吓得李炫慌忙缩回长剑,惶然道:“郡主,您这是做什么?小心气坏了身体!”
浣玉柳眉一挑,杏眼圆睁,骂道:“狗奴才,你挑拨是非,什么事都是你给搅坏了!你还不马上给我滚出去!”
李炫给郡主一番斥骂,只觉得灰头土脸,无地自容;只好垂头丧气地与李武走了出去。
晋陵王爷神色复杂地望了浣玉一眼,叹了口气道:“浣玉,你还来闹什么?难道你还嫌不够丢人吗?”
浣玉“普通”一下跪倒在父亲面前,呜咽道:“爹,女儿实话与您说了吧,我与凌云之间确实是清清白白,玉洁冰清,什么都没有!他方才说的话字字是真,你们真的是冤枉他了……”
晋陵王爷只觉得头嗡嗡作响,“此话当真?”
浣玉毅然决然地点了点头。
晋陵王爷颤声道:“可是几天前,丁进之来咱们王府为你与丁公子交换庚帖的时候,你说的那些话又是怎么回事?”
浣玉泣道:“我之所以当着您与丁进之的面说出那些话来,只是因为我不愿意嫁给丁继英!”
晋陵王爷呆了一下,“可是外面的那些传闻……又怎么说?”
浣玉螓首低垂,轻声道:“外面的那些传闻是我让何成麒、丁继英他们散播出去的;其实我与丁继英之间根本就没有那方面的意思,爹,您就不要乱点鸳鸯谱,硬要把我与他往一起拽了!”
晋陵王爷只觉浑身冰凉,一句话也说不出来。
浣玉哭着道:“一切都是女儿的过错,凌云他真的是冤枉的,要怪您就怪女儿罢,只求爹爹不要伤害凌云……”
晋陵王爷心乱如麻,不由长叹一声,拂袖而去。
浣玉见父亲走了,赶紧吩咐两边的人给凌云解去绳索。
捆绑的时间长了,凌云的双腿、双腕都已经麻木了;人放下来时,身子便不由自主地往前一倾,俯伏摔在了地上。浣玉急忙冲上前去一把抱住了他。
浣玉见凌云脸色苍白,头发披散,雪白的衣衫上亦是血迹斑斑,那形容狼狈凄惨之极,只觉的心疼极了。她用手轻轻抚摸着他的伤处,小心地问道:“还疼吗?……”

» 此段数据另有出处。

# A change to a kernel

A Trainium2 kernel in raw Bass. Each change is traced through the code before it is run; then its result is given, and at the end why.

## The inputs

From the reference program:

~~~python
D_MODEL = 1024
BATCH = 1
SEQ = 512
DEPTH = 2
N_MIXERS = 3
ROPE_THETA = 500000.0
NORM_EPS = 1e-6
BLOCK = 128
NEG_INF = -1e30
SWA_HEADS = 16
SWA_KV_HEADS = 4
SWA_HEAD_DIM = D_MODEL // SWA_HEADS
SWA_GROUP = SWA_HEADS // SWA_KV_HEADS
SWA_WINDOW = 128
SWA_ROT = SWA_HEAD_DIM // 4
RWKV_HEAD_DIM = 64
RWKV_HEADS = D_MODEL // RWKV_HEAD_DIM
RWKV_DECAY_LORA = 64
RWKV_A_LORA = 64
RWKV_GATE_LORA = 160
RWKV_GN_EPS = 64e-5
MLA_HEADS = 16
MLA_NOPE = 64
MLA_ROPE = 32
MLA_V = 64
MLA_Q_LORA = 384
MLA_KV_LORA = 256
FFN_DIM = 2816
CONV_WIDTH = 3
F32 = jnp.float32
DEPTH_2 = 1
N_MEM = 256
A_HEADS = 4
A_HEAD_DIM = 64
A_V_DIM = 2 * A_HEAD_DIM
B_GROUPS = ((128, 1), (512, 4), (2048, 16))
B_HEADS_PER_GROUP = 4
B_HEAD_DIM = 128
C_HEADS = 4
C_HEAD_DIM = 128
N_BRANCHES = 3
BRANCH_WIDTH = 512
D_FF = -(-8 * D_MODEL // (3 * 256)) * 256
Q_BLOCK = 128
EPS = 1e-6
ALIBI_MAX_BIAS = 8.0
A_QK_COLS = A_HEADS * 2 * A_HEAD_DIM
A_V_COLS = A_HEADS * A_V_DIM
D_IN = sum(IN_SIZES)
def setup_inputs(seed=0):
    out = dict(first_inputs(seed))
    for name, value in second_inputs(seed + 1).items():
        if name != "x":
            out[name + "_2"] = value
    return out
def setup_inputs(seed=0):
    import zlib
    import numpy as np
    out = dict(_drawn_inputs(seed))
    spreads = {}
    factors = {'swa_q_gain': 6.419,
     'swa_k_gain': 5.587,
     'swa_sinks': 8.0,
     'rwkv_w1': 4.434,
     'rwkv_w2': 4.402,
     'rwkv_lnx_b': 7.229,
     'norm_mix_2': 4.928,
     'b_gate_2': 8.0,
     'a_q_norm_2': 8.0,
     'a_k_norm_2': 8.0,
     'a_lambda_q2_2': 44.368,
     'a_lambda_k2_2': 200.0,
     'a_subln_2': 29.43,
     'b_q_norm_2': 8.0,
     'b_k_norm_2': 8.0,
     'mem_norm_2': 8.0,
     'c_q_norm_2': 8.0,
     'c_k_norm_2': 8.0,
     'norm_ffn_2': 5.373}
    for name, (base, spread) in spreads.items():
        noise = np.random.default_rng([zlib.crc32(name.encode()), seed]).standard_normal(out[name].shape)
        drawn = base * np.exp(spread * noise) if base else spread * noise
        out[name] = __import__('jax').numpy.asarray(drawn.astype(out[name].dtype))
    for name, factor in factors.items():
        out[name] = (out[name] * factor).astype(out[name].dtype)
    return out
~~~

凌云此时心情亦是坏极,他蓦地用力甩开她,冷冷道:“郡主,你可把我害苦了!……”
浣玉讷讷道:“我……错了……”
凌云哼了一声,忿然道:“错?一切的一切,难道只一个错字就可以了结的了吗?告诉我,你为什么要这样做?”
浣玉一双秀媚的眸子含情凝视着他的眼睛,幽幽道:“为什么,难道到了现在你还不明白我的心思吗?凌大哥,我是真的爱你——”
凌云心里不由一阵苦涩。他惨笑一声道:“郡主,你不要再说了!你的爱我真的承受不起……而且,我和你之间是根本不可能的;请你不要再在我身上浪费时间了,好吗?”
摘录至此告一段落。